Chickpea Salad Sandwich
Ruth M. Moran
A fresh, protein-rich vegan chickpea salad sandwich featuring creamy tahini dressing, vibrant herbs, crisp green beans, and a medley of fresh vegetables layered inside a soft baguette. Quick to prepare and perfect for make-ahead lunches.
Prep Time 20 minutes mins
Cook Time 5 minutes mins
Total Time 25 minutes mins
Course Light Dinner, Lunch, Sandwich
Cuisine Mediterranean-Inspired, Plant-Based, Vegan
For the Chickpea Salad:
- 1½ cups cooked chickpeas rinsed and drained
- 2 tablespoons tahini paste
- 1 teaspoon Dijon mustard
- ½ clove garlic minced
- 1 teaspoon capers chopped
- 1 green onion finely chopped
- 2 tablespoons fresh cilantro chopped
- 2 tablespoons freshly squeezed lemon juice
- Sea salt to taste
- Freshly ground black pepper to taste
For the Sandwich Assembly:
- A handful of green beans trimmed
- 1 soft baguette split horizontally
- 8 to 10 Kalamata olives pitted and halved
- Thin slices of red onion rinsed and patted dry
- Vegan mayonnaise or regular mayonnaise for spreading
- ¼ English cucumber thinly sliced
- 1 radish thinly sliced
- 6 to 8 fresh basil leaves
- Sea salt and freshly ground black pepper to season
Prepare the Chickpea Salad Mixture: In a food processor, combine the drained chickpeas, tahini, Dijon mustard, minced garlic, chopped capers, green onion, cilantro, and lemon juice. Pulse the ingredients several times until well combined but still retaining some texture — you want it creamy yet chunky, not a smooth puree. Taste and adjust with salt and pepper as needed.
Blanch the Green Beans: Bring a small pot of salted water to a rolling boil. Add the trimmed green beans and cook for about 90 seconds until they turn bright green and remain crisp. Immediately transfer the beans to a bowl filled with ice water to halt cooking and lock in their vibrant color. Drain and pat dry, then chop into roughly 1-inch pieces.

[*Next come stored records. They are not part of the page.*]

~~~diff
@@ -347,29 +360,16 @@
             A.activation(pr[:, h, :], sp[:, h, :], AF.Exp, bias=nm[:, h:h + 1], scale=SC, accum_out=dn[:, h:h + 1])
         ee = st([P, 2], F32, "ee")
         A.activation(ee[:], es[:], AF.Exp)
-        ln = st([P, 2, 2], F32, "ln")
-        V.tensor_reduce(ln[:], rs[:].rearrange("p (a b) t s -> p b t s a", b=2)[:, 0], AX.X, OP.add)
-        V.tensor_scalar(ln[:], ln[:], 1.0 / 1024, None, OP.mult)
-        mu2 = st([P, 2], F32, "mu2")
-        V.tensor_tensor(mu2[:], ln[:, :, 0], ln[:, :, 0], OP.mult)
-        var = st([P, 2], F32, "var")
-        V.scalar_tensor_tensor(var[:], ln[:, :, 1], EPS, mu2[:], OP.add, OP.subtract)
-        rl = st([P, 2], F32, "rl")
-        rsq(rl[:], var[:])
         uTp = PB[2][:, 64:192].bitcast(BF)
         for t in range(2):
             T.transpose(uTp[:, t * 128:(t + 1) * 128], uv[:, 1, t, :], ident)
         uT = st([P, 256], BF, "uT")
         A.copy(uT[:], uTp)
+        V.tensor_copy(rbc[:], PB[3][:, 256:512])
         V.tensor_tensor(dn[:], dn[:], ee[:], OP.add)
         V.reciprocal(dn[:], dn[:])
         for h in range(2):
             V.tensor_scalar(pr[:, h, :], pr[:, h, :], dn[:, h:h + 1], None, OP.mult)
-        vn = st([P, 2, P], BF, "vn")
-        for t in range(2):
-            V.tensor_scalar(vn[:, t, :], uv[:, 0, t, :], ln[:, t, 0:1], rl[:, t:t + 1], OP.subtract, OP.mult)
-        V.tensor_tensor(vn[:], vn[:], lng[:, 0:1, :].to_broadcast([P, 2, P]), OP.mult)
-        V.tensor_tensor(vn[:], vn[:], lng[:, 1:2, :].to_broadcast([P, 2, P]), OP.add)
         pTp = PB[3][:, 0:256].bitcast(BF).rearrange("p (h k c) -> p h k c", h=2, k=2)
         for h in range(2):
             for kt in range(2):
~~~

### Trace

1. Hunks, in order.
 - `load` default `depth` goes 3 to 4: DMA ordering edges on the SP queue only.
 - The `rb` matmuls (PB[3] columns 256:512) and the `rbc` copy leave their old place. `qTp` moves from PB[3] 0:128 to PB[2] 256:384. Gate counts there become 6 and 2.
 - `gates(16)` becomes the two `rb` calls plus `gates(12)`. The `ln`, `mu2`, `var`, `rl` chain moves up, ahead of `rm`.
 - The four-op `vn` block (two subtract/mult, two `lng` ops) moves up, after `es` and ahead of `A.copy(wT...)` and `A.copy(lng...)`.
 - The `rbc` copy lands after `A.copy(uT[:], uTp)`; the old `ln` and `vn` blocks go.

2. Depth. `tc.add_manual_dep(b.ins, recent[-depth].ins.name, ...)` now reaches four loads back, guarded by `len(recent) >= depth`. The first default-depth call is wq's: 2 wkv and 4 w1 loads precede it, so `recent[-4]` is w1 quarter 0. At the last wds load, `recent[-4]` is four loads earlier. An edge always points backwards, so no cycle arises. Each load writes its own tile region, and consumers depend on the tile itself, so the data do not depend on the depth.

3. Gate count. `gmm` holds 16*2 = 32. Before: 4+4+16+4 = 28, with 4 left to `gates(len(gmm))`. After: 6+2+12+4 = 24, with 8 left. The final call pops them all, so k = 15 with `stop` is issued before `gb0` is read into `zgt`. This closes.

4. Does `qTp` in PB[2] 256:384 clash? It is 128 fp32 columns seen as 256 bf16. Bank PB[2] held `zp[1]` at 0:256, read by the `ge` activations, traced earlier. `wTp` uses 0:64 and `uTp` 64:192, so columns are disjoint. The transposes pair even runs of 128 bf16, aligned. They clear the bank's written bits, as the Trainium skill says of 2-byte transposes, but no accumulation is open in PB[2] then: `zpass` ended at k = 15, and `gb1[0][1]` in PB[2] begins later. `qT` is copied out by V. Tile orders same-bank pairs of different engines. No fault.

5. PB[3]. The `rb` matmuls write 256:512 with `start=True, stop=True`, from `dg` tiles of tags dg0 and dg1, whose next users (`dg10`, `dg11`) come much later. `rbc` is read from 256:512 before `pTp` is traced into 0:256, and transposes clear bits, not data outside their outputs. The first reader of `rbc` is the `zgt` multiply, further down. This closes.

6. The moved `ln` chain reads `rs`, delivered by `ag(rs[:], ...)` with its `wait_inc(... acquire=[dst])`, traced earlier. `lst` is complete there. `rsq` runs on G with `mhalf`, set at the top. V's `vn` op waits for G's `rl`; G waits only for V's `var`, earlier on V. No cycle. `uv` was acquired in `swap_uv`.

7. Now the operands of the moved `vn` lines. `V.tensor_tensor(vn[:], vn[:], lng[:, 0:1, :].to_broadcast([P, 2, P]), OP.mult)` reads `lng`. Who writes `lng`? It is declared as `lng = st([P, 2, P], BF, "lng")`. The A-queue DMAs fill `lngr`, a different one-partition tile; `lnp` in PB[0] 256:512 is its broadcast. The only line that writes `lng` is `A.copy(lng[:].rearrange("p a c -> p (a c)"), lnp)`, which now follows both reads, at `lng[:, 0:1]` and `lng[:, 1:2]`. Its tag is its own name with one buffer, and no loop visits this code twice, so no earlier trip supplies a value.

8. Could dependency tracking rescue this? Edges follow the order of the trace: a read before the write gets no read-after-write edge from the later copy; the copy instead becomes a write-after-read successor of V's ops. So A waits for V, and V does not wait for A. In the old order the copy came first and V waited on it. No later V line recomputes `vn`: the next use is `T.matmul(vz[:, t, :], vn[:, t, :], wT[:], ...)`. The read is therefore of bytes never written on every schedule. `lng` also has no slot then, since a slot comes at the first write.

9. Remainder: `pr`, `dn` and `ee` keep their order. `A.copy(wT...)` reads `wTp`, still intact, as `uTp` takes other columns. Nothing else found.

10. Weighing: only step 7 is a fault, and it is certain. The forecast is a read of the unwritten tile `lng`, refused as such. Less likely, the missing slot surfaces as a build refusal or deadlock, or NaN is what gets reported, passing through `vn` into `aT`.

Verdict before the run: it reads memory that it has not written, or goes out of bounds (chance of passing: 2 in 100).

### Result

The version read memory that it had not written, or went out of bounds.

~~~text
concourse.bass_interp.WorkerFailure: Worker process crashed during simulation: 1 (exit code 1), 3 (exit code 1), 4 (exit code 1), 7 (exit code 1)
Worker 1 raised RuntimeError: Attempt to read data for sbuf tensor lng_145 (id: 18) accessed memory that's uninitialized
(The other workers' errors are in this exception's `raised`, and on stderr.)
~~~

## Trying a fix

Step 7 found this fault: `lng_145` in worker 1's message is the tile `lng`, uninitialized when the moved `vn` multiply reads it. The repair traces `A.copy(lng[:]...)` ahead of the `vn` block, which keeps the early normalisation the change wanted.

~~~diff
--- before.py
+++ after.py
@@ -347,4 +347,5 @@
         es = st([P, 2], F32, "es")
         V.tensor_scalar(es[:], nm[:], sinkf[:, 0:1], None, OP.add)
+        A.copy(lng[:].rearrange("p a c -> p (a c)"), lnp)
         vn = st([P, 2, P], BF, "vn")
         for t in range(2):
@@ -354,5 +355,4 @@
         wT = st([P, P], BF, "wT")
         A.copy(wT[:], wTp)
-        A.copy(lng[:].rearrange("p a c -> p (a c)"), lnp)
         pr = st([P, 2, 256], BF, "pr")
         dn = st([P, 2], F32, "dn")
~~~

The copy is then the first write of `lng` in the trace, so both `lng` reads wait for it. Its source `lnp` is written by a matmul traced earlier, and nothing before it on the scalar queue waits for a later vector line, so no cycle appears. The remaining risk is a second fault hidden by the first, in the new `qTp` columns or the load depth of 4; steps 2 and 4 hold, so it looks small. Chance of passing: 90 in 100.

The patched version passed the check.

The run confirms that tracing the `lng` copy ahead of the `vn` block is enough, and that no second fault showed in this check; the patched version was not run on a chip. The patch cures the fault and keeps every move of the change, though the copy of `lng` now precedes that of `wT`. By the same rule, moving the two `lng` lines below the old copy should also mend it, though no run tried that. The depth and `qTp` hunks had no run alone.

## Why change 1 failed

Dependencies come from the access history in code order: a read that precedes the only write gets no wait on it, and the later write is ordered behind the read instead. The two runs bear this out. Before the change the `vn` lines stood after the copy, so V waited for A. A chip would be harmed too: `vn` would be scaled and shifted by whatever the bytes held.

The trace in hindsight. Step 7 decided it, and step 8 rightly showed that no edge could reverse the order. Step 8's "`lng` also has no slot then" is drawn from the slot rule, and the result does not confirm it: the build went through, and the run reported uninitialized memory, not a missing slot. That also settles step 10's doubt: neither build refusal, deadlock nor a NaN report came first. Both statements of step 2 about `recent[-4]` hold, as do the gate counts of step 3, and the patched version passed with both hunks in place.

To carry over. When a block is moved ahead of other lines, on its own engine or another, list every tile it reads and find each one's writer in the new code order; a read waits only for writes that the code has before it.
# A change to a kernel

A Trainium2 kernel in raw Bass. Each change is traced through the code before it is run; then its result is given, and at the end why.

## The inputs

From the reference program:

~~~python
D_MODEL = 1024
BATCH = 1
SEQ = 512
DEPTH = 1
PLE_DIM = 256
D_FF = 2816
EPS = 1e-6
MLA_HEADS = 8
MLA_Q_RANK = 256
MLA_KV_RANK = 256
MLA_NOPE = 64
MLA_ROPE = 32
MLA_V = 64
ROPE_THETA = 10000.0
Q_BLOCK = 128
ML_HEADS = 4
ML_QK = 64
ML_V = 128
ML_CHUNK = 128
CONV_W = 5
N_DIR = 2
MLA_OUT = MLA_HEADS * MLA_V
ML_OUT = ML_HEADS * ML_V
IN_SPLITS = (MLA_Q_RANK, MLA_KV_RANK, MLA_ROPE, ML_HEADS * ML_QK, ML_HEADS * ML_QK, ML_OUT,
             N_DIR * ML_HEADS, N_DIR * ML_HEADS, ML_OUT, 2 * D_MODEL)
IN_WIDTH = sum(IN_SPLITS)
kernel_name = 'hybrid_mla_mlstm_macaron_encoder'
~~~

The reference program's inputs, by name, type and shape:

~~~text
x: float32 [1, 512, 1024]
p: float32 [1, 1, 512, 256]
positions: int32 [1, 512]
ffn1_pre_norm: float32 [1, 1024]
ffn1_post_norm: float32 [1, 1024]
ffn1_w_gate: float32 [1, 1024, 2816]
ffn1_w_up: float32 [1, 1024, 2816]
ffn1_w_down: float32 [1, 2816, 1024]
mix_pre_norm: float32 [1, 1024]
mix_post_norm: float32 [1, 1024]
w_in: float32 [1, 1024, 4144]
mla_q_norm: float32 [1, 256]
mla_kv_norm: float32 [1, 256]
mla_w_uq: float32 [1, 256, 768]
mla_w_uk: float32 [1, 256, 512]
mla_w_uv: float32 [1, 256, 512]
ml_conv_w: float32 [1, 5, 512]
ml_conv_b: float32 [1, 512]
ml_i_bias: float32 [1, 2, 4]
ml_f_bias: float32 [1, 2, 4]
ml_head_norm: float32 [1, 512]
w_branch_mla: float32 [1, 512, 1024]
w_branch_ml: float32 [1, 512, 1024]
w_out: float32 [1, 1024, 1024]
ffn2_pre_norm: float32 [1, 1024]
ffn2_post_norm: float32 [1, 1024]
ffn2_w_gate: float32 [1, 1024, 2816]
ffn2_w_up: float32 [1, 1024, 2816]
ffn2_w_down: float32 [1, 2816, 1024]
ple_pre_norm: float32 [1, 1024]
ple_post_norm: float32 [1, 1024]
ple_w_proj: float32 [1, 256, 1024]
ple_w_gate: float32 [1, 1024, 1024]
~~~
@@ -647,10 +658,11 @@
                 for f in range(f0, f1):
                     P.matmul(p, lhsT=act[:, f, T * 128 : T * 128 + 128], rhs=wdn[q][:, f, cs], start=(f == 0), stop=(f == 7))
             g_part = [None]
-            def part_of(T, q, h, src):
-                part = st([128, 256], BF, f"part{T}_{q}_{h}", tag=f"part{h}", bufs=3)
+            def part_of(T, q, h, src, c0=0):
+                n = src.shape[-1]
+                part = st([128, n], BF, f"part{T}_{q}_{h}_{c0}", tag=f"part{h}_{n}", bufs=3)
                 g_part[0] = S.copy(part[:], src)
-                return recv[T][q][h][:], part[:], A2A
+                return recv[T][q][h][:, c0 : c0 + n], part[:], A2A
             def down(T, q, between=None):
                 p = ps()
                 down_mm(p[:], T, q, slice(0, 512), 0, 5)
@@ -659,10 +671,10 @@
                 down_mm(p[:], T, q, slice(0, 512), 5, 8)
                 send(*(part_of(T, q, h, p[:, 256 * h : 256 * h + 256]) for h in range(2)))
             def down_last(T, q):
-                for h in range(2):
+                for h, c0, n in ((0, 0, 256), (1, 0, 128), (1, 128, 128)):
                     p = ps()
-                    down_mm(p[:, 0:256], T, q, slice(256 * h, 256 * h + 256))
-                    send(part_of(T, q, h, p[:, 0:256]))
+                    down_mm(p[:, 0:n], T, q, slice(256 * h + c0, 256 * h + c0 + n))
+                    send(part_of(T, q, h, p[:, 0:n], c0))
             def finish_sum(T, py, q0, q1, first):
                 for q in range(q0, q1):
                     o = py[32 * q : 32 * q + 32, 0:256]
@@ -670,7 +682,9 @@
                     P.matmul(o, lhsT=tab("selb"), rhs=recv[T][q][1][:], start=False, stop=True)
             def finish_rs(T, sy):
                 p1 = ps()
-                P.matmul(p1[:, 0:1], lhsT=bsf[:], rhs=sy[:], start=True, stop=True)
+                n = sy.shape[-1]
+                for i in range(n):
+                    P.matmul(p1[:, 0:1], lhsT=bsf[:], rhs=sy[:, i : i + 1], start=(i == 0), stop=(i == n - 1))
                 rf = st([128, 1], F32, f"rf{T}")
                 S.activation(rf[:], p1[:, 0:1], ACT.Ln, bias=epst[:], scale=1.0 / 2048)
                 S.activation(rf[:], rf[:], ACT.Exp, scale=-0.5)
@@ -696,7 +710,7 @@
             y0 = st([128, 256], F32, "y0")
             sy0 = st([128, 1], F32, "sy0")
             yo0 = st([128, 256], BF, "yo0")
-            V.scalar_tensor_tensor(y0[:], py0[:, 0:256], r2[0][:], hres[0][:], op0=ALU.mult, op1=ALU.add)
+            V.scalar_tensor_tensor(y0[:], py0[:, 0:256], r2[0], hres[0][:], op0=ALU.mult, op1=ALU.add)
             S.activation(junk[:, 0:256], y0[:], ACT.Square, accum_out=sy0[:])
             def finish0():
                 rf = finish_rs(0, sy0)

Assemble the Sandwich Base: Lay out the sliced baguette halves. Spread a generous layer of the chickpea salad evenly over one side of the bread. Press the chopped green beans into the chickpea mixture, then scatter the Kalamata olives and red onion slices on top.
Add the Fresh Veggie Layer: On the opposite baguette half, spread a thin coat of vegan or regular mayo. Layer the cucumber slices, radish slices, and fresh basil leaves. Sprinkle with sea salt and black pepper to your liking.
Finish and Serve: Carefully press the two halves together to form the sandwich. Slice into portions and serve immediately for best texture and flavor.
- Make Ahead Tip: The chickpea salad can be prepared up to three days in advance and stored in an airtight container in the refrigerator, making lunchtime effortless during busy weekdays.
- Texture Preference: For a chunkier salad, pulse fewer times in the food processor; for a creamier spread, pulse more but avoid overprocessing.
- Substitutions: Feel free to swap basil for fresh parsley or dill depending on your taste. You can also use any type of crusty bread or whole-grain roll.
- Vegan Variation: Use vegan mayo or a plant-based spread to keep this recipe fully vegan.
- Serving Suggestion: This sandwich pairs wonderfully with a crisp side salad or a bowl of vegetable soup for a complete meal.